Cahier critique 27/05/2020

“Saint-Tropez, devoir de vacances” de Paul Paviot

Saint-Trop’, Vian, Paviot, Piccoli...

Saint-Tropez, devoir de vacances est un film aussi foisonnant par ce qu’il montre que par ce qu’il suggère. Le cinéaste Paul Paviot, grand court-métragiste, qui n’a su se faire un nom dans le long métrage, a été le compagnon de route d’Alain Resnais (qui co-monte ce film), Chris Marker (qui écrit le commentaire de Django Reinhardt, 1957), de Boris Vian et de beaucoup d’autres artistes et acteurs de l’après-guerre qui ébauchèrent une véritable contre-culture en avance sur celle du Nouveau continent. Paviot conçoit Saint-Tropez, devoir de vacances alors qu’il achève sa célèbre “trilogie parodique” qui donnera une notoriété trouble et décalée au jeune acteur Michel Piccoli, présent dans les trois opus (1). Il s’agissait de prendre le contre-pied de l’aura dont Henri Langlois et ses amis dotaient alors le cinéma américain en s’en moquant tout en en respectant les mythes à défaut des règles.

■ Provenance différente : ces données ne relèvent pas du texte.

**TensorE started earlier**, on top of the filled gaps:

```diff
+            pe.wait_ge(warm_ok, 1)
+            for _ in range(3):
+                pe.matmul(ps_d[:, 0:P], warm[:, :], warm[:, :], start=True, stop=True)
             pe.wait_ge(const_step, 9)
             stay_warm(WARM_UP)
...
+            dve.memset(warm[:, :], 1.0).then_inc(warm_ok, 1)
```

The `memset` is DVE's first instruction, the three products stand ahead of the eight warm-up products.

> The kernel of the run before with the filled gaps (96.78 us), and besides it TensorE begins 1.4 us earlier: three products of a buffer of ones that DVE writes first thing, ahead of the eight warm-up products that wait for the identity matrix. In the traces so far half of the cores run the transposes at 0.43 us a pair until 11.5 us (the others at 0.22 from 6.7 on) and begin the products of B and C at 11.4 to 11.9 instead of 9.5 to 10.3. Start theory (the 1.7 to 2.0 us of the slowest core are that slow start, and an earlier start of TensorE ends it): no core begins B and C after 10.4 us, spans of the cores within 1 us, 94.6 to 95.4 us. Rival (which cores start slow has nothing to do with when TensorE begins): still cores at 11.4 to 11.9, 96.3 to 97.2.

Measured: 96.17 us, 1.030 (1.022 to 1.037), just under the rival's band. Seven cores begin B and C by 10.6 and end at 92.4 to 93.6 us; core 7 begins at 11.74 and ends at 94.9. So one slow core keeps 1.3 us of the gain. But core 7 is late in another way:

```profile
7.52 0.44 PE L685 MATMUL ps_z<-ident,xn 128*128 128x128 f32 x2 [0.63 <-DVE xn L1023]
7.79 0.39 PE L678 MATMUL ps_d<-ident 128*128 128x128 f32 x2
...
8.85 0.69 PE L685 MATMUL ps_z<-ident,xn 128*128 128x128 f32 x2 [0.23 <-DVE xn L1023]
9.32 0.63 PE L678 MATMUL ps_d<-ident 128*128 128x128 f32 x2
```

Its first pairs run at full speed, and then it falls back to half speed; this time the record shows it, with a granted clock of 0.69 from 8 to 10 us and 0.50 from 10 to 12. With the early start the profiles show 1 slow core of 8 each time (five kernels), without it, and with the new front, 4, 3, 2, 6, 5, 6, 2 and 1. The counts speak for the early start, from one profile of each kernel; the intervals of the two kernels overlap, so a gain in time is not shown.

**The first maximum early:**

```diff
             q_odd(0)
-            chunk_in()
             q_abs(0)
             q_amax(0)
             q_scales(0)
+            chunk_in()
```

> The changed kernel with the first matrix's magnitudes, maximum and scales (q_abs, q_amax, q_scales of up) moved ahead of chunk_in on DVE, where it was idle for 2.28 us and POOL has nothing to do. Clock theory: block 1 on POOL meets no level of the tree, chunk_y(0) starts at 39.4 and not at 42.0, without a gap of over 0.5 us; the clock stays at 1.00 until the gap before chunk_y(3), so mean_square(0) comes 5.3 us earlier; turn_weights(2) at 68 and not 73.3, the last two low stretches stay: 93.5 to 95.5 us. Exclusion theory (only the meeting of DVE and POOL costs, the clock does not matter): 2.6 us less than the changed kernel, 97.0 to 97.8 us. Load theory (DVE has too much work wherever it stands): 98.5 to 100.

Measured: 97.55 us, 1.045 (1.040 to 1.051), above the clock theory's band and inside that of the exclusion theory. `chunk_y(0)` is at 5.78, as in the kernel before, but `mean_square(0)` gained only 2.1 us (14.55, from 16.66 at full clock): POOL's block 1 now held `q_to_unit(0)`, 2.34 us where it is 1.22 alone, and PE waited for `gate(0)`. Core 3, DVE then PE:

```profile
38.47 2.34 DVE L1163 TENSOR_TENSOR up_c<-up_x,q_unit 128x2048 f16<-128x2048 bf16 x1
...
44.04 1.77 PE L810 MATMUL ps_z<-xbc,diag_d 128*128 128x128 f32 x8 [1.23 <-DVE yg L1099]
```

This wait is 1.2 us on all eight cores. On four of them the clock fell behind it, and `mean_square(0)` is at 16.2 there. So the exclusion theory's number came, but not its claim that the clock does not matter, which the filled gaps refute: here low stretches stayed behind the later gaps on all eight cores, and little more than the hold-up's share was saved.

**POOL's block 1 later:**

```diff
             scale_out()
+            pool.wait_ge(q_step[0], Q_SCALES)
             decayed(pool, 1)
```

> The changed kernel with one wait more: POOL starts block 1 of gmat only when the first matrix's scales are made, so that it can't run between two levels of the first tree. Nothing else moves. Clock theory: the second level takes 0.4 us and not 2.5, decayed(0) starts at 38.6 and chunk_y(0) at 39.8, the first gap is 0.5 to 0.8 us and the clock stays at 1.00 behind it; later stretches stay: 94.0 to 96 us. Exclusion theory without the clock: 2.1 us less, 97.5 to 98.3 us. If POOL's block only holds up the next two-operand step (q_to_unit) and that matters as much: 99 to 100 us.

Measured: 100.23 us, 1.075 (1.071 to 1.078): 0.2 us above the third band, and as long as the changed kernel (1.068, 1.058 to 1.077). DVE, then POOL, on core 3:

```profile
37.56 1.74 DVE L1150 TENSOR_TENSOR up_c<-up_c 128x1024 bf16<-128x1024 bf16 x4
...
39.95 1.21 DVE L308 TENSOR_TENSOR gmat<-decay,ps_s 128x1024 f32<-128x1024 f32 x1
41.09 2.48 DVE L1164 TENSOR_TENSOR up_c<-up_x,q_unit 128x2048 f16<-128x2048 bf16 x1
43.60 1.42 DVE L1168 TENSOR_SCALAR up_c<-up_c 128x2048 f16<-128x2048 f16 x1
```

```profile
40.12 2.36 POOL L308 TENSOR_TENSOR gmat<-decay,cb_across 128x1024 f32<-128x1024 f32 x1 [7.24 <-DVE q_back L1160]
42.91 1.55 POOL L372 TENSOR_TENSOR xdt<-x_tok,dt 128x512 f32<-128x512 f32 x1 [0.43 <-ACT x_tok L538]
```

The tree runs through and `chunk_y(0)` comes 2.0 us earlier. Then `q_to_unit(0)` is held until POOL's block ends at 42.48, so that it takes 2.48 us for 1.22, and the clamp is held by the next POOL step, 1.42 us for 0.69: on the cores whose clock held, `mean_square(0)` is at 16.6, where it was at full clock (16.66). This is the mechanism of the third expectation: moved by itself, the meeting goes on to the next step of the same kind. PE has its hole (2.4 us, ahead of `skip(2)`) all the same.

En même temps, ces films ébauchaient les canons de ce que devenait le court métrage d’alors, une forme de cinéma à part entière, et non un long métrage en réduction : l’ellipse, le “bon mot”, le poème habillaient de manière riche et inattendue ces travaux. En 1953, Paul Paviot sera un des signataires du manifeste du Groupe des Trente en faveur du court métrage. Boris Vian comme Paul Paviot et beaucoup d’autres se voulaient des touche-à-tout. Saint-Tropez, devoir de vacances en porte la marque.

Cette commune du Var commence à devenir une station balnéaire au sortir de la guerre, de manière encore modeste : Brigitte Bardot et Dick Rivers ne sont pas encore passés par là. Paul Paviot aborde le patelin sous l’angle géographique et un peu historique : description des places, des rues, des plages, des statues (celle du célèbre Bailli de Suffren) et monuments, des habitudes des locaux. Vian lie son commentaire (bien servi par la voix de Daniel Gélin) au noviciat d’un jeune Parisien, Gérard (Pichel Piccoli), qui découvre une ville en mutation avec des acteurs venus de Paris. Les véritables stars (Juliette Gréco, Odette Joyeux, Pierre Brasseur) se mêlent à des personnages fictifs, la comtesse (Éléonore Hirt) ou la jeune délurée Alice Dupont (Josée Doucet), qui esquissent de mini-intrigues avec divers locaux ou visiteurs. La greffe entre Saint-Germain-des-Prés et Saint-Tropez prendra t-elle ? Tel semble être le sous-texte du film. Le défi demeure présent tout au long des années 1950.

Gérard se fait inviter partout, croise des célébrités, assiste à l’inauguration d’un restaurant à la mode. Boris Vian, lui-même, traverse la ville avec une luxueuse voiture datant de… 1911. L’évocation des charmes d’une jeune Suédoise sont récurrents dans les commentaires : la Suédoise…un mythe de l’époque. Les belles Italiennes manquent encore à l’appel ! Et puis, Vian relativise : “Le monde est petit, l’Europe est petite, la France encore plus petite, mais Saint-Tropez, alors, vous savez, c’est tout petit, tout petit, tout petit.” Le commentaire plein de rebondissements est comme porté et dispatché par la musique de jazz d’André Hodeir, un nom connu à l’époque.

Saint-Tropez, devoir de vacances possède un ton décalé, auto-parodique, “essayiste”, et ceci avant les travaux de Chris Marker (dont Paviot produira Dimanche à Pékin en 1956). Rentré à Paris, Gérard raconte ses aventures tropéziennes : “Depuis que Gérard connaît les grands de ce monde, il voit l’univers à ses pieds”, conclut le commentaire. Mais, en fait, comme l’indique le titre, ce n’est qu’un “devoir de vacances” dont seule la postérité (que Vian prévoyait certainement) devrait valider le bien-fondé.

Raphaël Bassan

1. Terreur en Oklahoma (1951), Torticola contre Frankensberg (1952) et Chicago Digest (1952).

Réalisation et scénario : Paul Paviot. Image : Ghislain Cloquet. Montage : Alain Resnais et Andrée Sélignac.
Musique originale : André Hodeir. Interprétation : Michel Piccoli, Josée Doucet, Éléonore Hirt, Boris Vian, Ursula Kubler et Juliette Gréco. Production : Pavox Films.